Provided entries: Begin

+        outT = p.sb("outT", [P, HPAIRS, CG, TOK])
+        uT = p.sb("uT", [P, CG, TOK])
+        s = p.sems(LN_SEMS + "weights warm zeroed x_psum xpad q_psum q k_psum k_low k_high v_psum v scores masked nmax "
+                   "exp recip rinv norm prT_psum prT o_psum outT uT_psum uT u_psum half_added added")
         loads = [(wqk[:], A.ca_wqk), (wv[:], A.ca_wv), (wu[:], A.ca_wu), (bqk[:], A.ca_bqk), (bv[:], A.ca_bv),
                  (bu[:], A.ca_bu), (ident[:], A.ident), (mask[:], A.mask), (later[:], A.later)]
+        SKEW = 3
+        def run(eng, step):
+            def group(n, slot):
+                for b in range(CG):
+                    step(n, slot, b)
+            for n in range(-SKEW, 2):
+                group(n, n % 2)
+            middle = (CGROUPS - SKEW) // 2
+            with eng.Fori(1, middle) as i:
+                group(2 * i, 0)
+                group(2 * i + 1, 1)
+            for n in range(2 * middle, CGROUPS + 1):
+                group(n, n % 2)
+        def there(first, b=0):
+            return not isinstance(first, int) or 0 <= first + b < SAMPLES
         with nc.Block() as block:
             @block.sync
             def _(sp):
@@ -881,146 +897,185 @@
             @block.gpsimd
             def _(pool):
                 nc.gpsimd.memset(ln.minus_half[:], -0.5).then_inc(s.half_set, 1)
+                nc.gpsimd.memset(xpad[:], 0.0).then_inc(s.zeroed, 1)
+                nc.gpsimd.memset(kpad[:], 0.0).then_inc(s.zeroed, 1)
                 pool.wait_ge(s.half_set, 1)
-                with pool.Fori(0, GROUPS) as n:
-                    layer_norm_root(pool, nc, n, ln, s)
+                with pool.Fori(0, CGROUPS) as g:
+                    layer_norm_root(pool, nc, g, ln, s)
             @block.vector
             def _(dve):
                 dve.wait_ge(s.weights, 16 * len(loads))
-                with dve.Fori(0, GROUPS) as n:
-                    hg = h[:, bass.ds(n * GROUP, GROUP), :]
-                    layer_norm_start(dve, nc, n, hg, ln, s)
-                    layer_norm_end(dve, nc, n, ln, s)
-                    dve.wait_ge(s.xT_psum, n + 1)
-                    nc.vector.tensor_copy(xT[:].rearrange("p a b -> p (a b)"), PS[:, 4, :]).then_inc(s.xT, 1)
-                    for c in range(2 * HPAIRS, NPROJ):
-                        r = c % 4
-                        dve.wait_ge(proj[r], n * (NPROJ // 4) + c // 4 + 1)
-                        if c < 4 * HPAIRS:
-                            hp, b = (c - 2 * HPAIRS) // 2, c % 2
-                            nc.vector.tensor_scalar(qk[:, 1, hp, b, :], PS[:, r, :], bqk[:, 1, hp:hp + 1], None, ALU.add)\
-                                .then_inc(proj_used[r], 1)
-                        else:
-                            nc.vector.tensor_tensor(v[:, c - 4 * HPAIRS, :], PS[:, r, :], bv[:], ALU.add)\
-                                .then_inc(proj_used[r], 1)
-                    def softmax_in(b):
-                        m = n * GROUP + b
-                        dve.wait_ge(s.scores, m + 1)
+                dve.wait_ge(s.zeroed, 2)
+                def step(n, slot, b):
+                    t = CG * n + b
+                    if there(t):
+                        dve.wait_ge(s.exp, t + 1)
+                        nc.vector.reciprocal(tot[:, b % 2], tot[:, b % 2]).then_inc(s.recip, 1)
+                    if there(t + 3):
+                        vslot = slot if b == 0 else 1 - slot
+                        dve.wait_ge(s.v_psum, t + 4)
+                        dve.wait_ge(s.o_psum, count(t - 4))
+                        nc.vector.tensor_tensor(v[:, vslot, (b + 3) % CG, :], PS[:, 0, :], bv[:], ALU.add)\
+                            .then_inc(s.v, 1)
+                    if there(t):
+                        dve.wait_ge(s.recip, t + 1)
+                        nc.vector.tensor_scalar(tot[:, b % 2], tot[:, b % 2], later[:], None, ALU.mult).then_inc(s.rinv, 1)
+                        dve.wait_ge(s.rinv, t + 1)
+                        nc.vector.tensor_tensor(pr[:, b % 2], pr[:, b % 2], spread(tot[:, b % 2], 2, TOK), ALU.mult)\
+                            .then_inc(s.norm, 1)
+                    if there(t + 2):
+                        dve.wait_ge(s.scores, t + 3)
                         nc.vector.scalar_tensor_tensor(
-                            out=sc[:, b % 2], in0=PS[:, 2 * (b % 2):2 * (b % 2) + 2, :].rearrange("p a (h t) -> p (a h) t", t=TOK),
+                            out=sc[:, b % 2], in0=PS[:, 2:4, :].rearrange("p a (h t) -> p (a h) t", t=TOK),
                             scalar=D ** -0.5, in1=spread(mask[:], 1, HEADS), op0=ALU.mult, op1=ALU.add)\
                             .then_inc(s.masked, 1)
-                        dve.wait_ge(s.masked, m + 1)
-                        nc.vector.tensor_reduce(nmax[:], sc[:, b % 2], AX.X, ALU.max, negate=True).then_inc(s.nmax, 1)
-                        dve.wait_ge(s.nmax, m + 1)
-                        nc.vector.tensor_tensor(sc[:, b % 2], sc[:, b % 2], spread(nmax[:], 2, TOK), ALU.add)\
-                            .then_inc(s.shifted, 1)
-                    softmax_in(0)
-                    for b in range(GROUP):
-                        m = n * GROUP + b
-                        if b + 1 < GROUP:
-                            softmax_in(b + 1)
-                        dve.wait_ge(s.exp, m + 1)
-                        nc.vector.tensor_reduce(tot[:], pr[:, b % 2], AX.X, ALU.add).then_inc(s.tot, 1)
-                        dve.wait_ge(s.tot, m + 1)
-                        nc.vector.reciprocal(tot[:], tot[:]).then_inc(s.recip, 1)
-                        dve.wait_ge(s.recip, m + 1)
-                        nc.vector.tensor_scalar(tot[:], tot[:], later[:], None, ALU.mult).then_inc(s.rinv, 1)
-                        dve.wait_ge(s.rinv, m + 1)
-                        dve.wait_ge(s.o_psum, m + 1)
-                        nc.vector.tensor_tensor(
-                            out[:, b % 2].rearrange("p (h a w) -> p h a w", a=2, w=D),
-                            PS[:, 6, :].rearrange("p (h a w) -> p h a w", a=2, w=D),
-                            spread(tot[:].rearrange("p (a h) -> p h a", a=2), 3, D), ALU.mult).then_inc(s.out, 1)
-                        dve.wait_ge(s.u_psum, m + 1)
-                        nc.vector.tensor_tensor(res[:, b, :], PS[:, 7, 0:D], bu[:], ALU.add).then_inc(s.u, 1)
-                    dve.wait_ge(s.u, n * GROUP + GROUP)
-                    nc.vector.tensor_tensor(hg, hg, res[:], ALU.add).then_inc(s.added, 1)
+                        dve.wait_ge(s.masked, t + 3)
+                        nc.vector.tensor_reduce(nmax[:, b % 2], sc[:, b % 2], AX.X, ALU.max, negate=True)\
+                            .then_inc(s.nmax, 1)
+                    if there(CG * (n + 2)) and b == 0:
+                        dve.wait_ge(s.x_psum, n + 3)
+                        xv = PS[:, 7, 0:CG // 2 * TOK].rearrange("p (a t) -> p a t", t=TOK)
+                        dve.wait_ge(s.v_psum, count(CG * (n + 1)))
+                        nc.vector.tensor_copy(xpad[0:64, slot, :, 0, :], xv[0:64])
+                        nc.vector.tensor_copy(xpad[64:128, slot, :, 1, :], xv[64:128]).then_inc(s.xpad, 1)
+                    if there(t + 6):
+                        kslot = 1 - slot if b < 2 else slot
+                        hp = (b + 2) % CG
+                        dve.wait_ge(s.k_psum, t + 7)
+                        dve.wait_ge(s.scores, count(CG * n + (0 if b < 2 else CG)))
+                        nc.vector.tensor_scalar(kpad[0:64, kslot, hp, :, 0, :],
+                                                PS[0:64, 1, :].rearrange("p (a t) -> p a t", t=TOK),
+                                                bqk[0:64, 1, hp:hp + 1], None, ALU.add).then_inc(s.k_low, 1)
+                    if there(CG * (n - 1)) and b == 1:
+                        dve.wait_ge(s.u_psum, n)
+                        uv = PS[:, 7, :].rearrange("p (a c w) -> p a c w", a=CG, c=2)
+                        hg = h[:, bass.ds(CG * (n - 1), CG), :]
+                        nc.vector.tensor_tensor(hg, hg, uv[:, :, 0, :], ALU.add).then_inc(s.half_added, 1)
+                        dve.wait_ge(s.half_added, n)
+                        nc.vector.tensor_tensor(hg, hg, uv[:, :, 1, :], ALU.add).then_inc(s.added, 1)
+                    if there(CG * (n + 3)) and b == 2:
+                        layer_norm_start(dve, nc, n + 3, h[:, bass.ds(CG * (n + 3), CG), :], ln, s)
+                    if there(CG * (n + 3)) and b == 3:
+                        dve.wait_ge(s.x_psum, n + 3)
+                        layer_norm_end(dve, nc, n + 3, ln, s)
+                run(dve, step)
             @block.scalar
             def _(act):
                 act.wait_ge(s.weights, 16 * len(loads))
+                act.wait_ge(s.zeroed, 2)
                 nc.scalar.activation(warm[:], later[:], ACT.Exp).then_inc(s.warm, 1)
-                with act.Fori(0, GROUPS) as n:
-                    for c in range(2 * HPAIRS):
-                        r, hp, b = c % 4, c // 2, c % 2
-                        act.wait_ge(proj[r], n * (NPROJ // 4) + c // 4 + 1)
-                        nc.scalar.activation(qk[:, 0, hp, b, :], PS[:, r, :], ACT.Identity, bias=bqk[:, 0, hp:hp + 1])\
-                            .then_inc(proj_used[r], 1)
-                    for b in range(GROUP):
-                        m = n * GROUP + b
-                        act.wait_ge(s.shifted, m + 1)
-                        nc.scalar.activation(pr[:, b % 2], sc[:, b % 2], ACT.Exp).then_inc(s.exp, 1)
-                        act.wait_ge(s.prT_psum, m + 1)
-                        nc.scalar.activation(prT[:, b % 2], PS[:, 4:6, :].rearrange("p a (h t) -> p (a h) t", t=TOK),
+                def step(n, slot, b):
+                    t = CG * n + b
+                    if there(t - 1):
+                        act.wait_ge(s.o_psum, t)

Provided entries: End

Among the lines above, please count those that contain the string "masked" and write the number by itself.

4